The reason why our bill is different is it is asking a set of JAG lawyers who do not report to the chain of command to make these decisions independently, so that the victims can perceive that it is not within the chain that the decision is made, because if you look at the victims' descriptions of what happens to them, their assailant is usually someone senior to them, someone up the chain, someone senior, more decorated, Purple Heart recipient, someone who has done great acts of bravery. And they see that the chain of command will not be objective. There is no objectivity in the decision that is being made about whether or not to prosecute.

It is not that the commander is disagreeing with his lawyer. It is that the victim fears retaliation. The statistics in the last report that we know, we just know, they said 50 percent said they do not think anything will be done with their case. That is why they did not report. Forty-seven percent said they feared some form of retaliation or it would not go well. Forty-three percent said I have actually witnessed someone who did report be retaliated against.

So that is their fear. It is the chain of command as the decision maker. And so that is why we believe that if you took it out of the chain of command, you would have the hope that you would increase reporting.

Now, I agree, commanders have done the extra job of moving more cases to trial, but it is not a meaningful number. If there are 26,000 unwanted sexual contacts, assaults, and rapes, and we do not know how many of those are assaults and rapes. What we do know is 3,300 were reported, huge falloff between incident number and reported, whatever the incident number of rape and sexual assault is. Thirty-three hundred are reported.
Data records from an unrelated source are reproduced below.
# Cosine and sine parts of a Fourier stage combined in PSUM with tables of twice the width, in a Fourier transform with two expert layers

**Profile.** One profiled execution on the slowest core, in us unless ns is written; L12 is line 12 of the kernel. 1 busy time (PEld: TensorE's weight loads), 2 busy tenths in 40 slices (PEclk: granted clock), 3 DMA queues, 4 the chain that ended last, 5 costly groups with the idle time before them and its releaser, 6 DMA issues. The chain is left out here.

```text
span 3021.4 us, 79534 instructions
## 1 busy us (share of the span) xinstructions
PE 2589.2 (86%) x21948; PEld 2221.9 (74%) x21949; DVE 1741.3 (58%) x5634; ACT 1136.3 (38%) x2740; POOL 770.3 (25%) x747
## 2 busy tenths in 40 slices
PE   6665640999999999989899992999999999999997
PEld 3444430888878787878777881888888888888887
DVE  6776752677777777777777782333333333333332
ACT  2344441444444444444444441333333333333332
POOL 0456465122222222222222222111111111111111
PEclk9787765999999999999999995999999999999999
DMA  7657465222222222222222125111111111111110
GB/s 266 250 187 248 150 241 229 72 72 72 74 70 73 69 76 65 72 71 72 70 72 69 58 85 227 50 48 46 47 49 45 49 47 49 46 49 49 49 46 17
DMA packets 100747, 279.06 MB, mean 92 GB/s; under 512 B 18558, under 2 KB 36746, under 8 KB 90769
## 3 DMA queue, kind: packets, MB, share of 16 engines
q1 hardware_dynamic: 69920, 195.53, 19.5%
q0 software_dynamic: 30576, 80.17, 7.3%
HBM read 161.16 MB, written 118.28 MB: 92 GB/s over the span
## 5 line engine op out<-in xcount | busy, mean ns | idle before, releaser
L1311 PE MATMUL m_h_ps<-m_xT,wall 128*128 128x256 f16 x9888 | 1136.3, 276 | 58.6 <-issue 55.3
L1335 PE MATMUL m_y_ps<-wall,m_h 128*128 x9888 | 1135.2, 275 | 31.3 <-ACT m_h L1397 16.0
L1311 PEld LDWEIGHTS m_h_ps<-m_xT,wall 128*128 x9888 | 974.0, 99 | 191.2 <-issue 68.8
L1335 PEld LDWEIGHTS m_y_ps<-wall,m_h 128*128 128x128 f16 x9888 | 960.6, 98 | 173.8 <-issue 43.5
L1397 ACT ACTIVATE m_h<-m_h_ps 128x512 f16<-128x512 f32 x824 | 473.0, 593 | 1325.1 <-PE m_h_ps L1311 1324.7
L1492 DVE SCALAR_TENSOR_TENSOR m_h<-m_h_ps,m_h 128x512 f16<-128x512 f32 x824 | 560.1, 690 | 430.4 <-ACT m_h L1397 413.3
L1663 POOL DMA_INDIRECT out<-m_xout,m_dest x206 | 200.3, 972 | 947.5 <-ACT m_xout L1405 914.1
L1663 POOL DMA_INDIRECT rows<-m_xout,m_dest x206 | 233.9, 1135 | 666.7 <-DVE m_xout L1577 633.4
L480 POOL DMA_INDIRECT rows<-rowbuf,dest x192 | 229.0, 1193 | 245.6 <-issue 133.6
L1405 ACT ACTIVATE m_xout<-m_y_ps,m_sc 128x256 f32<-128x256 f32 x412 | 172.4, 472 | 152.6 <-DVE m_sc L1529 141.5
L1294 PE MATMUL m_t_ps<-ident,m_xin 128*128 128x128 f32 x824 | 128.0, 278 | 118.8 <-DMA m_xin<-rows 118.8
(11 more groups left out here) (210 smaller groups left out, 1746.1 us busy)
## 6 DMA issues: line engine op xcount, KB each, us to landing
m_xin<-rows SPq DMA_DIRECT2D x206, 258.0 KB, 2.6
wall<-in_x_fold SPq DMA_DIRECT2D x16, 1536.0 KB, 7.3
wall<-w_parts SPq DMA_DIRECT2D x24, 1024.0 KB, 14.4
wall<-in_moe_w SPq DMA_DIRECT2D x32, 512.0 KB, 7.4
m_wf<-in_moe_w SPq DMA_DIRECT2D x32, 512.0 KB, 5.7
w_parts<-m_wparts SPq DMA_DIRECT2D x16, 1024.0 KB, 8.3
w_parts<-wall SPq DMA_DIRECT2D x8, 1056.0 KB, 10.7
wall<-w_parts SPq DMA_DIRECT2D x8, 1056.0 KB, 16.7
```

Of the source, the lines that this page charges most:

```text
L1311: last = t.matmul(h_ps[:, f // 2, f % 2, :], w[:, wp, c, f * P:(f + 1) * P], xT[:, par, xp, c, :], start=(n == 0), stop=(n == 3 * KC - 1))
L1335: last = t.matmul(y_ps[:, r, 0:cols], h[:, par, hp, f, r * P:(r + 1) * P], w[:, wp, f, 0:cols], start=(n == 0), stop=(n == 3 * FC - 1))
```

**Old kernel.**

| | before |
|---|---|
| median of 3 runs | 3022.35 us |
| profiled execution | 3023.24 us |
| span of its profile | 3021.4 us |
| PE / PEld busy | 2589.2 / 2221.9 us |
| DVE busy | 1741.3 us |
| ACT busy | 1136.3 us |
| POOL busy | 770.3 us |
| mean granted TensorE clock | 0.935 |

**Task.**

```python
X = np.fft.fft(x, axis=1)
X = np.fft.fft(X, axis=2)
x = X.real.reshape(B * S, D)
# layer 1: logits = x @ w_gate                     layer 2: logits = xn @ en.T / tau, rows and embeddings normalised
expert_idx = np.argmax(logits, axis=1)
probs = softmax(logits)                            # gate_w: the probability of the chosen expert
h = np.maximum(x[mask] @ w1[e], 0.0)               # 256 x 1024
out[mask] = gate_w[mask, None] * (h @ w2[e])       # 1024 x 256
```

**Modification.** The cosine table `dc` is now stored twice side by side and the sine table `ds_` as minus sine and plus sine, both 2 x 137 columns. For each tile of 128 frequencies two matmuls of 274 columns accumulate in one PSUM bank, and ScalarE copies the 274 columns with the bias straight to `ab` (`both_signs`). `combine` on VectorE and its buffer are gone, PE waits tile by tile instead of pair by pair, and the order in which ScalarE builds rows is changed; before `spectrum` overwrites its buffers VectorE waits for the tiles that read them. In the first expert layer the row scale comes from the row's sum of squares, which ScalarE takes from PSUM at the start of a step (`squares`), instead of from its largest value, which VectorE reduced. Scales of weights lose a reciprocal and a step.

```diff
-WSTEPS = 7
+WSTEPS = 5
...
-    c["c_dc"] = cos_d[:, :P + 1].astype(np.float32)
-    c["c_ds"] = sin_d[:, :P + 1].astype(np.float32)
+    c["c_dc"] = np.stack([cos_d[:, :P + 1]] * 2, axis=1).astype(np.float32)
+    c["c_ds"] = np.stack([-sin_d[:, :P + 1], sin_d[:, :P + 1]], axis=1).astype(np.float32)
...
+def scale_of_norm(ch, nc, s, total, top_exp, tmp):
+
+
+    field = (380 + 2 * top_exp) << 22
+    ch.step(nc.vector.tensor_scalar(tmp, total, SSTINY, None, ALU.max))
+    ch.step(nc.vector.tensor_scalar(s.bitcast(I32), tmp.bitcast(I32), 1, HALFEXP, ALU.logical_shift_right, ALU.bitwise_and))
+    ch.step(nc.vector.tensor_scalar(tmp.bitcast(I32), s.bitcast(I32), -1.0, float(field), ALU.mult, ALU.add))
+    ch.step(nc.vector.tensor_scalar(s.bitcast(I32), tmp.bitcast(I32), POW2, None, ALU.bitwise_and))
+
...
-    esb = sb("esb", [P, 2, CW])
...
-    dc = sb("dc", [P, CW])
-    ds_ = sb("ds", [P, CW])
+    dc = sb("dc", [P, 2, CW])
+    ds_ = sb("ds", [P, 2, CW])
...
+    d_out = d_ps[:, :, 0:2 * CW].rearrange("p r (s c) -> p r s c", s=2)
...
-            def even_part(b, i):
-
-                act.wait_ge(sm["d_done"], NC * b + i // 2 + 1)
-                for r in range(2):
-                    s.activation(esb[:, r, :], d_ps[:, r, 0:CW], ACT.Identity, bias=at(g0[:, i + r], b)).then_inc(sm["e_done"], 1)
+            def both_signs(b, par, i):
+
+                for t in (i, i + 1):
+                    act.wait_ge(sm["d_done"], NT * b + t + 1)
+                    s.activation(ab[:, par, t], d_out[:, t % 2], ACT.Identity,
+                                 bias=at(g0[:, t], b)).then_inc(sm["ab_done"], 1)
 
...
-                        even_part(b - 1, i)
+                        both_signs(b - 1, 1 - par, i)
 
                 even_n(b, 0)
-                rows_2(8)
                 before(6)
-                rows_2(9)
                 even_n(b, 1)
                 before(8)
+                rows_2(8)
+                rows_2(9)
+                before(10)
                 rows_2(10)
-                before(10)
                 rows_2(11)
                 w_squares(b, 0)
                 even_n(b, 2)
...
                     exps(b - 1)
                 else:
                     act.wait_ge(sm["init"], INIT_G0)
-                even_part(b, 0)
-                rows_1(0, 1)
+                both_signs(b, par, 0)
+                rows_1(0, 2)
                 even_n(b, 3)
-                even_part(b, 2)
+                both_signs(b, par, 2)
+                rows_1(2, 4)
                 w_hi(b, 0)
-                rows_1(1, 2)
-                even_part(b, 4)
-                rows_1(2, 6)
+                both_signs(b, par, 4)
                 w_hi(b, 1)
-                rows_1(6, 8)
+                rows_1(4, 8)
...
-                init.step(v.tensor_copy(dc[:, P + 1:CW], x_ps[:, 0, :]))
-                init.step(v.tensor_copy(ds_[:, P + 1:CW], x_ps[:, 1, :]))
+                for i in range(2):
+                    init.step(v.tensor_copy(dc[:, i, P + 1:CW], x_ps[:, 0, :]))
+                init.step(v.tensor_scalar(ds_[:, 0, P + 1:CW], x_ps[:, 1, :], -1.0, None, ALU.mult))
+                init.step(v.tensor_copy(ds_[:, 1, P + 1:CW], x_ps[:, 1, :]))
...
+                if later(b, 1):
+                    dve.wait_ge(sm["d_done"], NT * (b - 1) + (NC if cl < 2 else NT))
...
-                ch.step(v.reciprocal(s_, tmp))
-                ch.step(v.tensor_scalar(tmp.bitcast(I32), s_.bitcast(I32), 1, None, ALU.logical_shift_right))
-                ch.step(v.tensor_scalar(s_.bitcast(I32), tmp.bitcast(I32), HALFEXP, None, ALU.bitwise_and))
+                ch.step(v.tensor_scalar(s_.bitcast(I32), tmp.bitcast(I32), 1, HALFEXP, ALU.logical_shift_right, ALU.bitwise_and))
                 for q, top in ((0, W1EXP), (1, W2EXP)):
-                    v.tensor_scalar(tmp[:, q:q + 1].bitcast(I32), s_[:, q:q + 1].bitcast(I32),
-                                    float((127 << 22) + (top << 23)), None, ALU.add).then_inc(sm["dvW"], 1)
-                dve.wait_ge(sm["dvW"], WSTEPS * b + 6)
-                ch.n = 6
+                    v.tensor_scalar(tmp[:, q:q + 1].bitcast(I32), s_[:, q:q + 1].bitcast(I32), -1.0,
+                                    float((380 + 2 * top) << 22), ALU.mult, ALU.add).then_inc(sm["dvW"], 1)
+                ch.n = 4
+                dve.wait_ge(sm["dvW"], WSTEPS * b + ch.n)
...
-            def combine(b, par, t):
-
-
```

Of the 3,300 that are reported, 70 percent are sexual assault and rape. So we know there are thousands of sexual assaults and rapes every single year reported. What we also know is only one in 10 go to trial.

So of the ones that go to trial, there are 302. So let us just say the commander said, I really want to go to trial more often than my lawyers tell me. Let us say he increased it by 25. Twenty-five more cases went to trial. That is a good thing. That is a really good thing. And I appreciate that the commanders actually make and take that step.

So we have 302 cases that go to trial. Pretty good conviction rate: 238 convicted. Pretty good. The problem is if you only 302 cases going to trial, but there is some number above 3,300 of cases actually taking place, it is their reporting that we need to change.

So we look at our allies, the allies we fight with every time we need an ally in war. Look at Israel. Look at the UK. Look at Canada. Look at Germany. Look at Australia. They have made this decision already because of the objectivity problem and because of reporting issues. In fact, in Israel, because they have done some high level prosecutions in the last 5 years, their reporting has increased by 80 percent. What would that mean if our reporting increased by 80 percent? It would mean we would not have 3,300 reported cases. We would have tens of thousands of reported cases.

And if that many reported, how many are going to go to trial? A lot more than 300. Even with an aggressive commander, you might get more. But a lot more are going to trial if you increase reporting. So to increase reporting, let us just listen to the victims.
They say it is in the chain of command. That is why they are not reporting. So we can believe them or we can not believe them. Many here do not believe the victims. They do not believe the victims. They do not believe chain of command is the problem.

I urge people to support our original version of the personnel markup.